Which lines of the data below contain "full"? Please show them all.

Collection entries:
------------------------------------------------------------

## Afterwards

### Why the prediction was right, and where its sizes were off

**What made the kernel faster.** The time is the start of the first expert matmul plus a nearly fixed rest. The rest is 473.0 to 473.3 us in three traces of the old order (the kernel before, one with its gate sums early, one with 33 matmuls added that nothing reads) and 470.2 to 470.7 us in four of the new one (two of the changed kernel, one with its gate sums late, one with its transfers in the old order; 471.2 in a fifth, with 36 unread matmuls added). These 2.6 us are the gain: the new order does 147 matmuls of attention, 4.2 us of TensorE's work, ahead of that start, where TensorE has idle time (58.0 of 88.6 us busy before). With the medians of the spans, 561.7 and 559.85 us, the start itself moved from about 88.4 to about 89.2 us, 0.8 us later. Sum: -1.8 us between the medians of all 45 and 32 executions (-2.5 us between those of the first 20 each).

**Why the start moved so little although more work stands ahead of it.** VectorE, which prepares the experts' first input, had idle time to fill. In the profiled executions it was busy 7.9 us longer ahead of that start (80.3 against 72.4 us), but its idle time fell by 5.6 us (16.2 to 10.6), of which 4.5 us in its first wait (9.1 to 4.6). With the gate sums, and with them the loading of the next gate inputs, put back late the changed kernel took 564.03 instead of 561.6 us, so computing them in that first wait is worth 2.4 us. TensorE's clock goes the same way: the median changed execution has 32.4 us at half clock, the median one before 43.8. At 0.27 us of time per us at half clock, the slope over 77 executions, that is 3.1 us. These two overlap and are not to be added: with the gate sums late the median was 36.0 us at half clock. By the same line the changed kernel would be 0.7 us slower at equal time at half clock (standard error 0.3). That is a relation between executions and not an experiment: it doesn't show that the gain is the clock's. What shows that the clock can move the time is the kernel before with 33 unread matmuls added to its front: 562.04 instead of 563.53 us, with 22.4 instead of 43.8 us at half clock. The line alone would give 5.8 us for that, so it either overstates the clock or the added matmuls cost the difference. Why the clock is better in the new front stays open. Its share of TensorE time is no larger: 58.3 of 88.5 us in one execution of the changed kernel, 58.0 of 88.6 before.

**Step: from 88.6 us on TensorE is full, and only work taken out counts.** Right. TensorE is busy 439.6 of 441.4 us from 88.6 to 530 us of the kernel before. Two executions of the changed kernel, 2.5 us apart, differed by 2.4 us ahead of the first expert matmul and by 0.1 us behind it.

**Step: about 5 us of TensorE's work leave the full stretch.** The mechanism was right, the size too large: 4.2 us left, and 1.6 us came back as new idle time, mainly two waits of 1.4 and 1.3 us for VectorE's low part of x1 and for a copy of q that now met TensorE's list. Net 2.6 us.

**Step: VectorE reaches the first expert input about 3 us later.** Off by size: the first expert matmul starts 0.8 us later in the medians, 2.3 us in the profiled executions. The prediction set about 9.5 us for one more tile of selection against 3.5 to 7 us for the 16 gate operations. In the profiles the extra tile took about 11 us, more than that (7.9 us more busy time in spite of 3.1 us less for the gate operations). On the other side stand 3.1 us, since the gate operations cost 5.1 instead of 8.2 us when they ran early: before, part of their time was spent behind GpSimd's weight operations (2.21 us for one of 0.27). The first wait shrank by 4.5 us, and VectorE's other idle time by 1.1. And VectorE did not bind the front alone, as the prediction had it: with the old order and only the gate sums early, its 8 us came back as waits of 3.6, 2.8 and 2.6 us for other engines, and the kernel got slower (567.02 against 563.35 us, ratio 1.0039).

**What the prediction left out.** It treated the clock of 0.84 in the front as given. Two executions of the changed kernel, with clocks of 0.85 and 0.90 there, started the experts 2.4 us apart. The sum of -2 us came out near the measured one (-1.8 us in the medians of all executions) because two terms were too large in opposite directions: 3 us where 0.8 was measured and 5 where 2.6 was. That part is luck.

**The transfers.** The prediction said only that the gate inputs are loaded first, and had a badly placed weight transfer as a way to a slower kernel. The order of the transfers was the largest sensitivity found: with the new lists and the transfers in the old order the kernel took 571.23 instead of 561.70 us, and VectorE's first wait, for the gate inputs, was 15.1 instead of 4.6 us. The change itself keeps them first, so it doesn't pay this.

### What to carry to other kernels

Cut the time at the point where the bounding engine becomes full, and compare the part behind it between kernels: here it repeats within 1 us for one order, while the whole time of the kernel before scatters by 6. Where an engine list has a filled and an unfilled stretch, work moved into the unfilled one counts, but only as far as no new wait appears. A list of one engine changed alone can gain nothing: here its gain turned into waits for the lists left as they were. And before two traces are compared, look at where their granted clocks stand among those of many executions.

------------------------------------------------------------

WORKED SOLUTION:
**Step: from 88.6 us on TensorE is full, and only work taken out counts.** Right. TensorE is busy 439.6 of 441.4 us from 88.6 to 530 us of the kernel before. Two executions of the changed kernel, 2.5 us apart, differed by 2.4 us ahead of the first expert matmul and by 0.1 us behind it.
**Step: about 5 us of TensorE's work leave the full stretch.** The mechanism was right, the size too large: 4.2 us left, and 1.6 us came back as new idle time, mainly two waits of 1.4 and 1.3 us for VectorE's low part of x1 and for a copy of q that now met TensorE's list. Net 2.6 us.
Cut the time at the point where the bounding engine becomes full, and compare the part behind it between kernels: here it repeats within 1 us for one order, while the whole time of the kernel before scatters by 6. Where an engine list has a filled and an unfilled stretch, work moved into the unfilled one counts, but only as far as no new wait appears. A list of one engine changed alone can gain nothing: here its gain turned into waits for the lists left as they were. And before two traces are compared, look at where their granted clocks stand among those of many executions.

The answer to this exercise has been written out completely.